| What you have to do |
Only the lines that hold "check" should be in the answer, each copied from the data below.

| Exercise input |
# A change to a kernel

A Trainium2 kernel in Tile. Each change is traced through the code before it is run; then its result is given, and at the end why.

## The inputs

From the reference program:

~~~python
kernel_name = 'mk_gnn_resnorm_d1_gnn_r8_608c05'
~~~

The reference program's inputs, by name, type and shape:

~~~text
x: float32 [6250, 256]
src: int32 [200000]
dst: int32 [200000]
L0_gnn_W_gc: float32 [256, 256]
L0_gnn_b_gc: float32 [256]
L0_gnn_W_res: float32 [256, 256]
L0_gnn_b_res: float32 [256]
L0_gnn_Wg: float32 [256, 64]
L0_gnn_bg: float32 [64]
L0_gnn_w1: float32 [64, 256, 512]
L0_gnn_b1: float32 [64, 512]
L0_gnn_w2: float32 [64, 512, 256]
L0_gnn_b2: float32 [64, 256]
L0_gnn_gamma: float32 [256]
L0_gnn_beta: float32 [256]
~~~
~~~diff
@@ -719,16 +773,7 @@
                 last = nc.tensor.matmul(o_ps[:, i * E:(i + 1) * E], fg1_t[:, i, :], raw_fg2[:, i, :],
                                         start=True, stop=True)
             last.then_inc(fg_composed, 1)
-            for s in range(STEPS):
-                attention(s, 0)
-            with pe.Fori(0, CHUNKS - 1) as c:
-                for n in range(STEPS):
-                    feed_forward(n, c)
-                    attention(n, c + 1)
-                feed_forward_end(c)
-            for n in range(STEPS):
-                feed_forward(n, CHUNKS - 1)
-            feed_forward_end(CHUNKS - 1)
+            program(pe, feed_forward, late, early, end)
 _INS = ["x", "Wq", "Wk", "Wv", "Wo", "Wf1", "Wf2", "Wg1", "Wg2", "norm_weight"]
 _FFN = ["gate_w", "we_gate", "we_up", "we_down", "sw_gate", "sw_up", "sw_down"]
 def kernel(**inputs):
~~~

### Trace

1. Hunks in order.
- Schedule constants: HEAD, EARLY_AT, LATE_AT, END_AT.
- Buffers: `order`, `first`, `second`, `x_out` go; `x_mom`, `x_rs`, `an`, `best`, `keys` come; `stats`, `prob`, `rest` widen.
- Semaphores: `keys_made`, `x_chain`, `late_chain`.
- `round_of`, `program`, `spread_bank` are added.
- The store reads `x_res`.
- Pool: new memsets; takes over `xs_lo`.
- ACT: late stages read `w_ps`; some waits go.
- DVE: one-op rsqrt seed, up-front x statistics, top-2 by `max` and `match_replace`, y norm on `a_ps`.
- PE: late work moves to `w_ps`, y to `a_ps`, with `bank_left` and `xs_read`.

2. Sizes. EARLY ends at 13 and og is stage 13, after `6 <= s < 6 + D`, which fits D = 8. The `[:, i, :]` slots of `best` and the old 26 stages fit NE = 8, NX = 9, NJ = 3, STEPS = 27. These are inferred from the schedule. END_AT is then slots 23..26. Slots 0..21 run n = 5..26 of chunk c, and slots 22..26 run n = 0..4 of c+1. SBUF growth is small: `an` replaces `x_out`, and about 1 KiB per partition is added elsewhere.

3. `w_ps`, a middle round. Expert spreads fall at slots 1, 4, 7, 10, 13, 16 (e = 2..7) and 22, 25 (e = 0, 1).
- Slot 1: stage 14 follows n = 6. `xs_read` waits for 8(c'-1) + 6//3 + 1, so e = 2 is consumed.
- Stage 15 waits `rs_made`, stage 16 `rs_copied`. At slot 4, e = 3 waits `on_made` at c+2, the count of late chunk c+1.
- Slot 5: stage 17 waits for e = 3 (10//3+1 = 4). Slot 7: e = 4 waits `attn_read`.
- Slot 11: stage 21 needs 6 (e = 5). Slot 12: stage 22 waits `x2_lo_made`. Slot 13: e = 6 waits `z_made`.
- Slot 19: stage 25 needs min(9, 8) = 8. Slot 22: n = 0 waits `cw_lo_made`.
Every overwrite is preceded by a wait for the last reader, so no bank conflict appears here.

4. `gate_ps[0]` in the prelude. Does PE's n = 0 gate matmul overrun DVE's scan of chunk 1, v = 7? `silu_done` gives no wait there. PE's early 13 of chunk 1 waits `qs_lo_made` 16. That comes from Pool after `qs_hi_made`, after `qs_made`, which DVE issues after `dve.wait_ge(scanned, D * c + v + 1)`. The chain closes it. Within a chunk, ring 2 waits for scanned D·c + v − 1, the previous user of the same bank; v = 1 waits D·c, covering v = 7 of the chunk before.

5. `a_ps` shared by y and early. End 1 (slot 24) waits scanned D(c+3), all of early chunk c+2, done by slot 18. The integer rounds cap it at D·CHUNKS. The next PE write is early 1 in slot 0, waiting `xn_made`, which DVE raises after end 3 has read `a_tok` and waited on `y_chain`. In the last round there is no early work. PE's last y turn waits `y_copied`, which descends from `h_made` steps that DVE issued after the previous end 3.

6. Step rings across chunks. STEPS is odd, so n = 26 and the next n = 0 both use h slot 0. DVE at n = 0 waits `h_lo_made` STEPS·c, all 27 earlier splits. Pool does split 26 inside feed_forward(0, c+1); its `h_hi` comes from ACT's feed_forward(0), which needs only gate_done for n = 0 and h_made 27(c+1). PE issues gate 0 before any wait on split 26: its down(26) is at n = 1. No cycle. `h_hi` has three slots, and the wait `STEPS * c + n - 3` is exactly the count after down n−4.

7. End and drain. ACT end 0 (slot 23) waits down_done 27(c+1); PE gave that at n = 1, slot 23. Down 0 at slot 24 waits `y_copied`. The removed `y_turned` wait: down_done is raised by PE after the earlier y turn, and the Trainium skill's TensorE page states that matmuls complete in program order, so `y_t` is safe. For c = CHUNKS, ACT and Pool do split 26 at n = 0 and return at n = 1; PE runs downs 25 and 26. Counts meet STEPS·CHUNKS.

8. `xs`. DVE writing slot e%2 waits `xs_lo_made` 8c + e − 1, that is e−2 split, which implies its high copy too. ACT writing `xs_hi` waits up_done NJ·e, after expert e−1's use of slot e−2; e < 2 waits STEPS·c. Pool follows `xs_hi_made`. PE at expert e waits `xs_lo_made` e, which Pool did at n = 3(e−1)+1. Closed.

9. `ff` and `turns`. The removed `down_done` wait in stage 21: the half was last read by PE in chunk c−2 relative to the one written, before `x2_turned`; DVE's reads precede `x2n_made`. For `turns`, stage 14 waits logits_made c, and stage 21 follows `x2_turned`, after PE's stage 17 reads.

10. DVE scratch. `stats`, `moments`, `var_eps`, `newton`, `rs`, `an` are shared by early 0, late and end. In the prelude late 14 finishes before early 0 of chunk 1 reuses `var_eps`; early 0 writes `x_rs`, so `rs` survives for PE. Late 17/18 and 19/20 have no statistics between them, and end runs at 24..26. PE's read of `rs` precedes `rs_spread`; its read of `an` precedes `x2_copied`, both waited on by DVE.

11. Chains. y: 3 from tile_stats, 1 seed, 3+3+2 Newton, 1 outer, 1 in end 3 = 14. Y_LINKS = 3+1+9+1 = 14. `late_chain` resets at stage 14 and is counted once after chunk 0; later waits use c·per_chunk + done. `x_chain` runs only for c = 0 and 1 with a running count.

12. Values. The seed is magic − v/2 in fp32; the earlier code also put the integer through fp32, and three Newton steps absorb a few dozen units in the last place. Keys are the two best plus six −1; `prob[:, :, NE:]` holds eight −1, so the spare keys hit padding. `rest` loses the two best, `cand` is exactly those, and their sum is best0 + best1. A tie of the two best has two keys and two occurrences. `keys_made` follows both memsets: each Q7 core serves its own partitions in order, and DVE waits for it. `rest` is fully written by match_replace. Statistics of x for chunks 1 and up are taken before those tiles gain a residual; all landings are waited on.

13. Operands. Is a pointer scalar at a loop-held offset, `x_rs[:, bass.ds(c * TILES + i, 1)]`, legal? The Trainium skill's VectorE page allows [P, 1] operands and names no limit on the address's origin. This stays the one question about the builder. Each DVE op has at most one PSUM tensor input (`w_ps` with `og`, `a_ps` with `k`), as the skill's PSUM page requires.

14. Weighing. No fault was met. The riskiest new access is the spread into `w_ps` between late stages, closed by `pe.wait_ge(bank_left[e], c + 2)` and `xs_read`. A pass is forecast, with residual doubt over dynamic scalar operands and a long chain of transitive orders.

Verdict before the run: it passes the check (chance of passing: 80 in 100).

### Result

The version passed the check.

| Exercise solution |
Verdict before the run: it passes the check (chance of passing: 80 in 100).
The version passed the check.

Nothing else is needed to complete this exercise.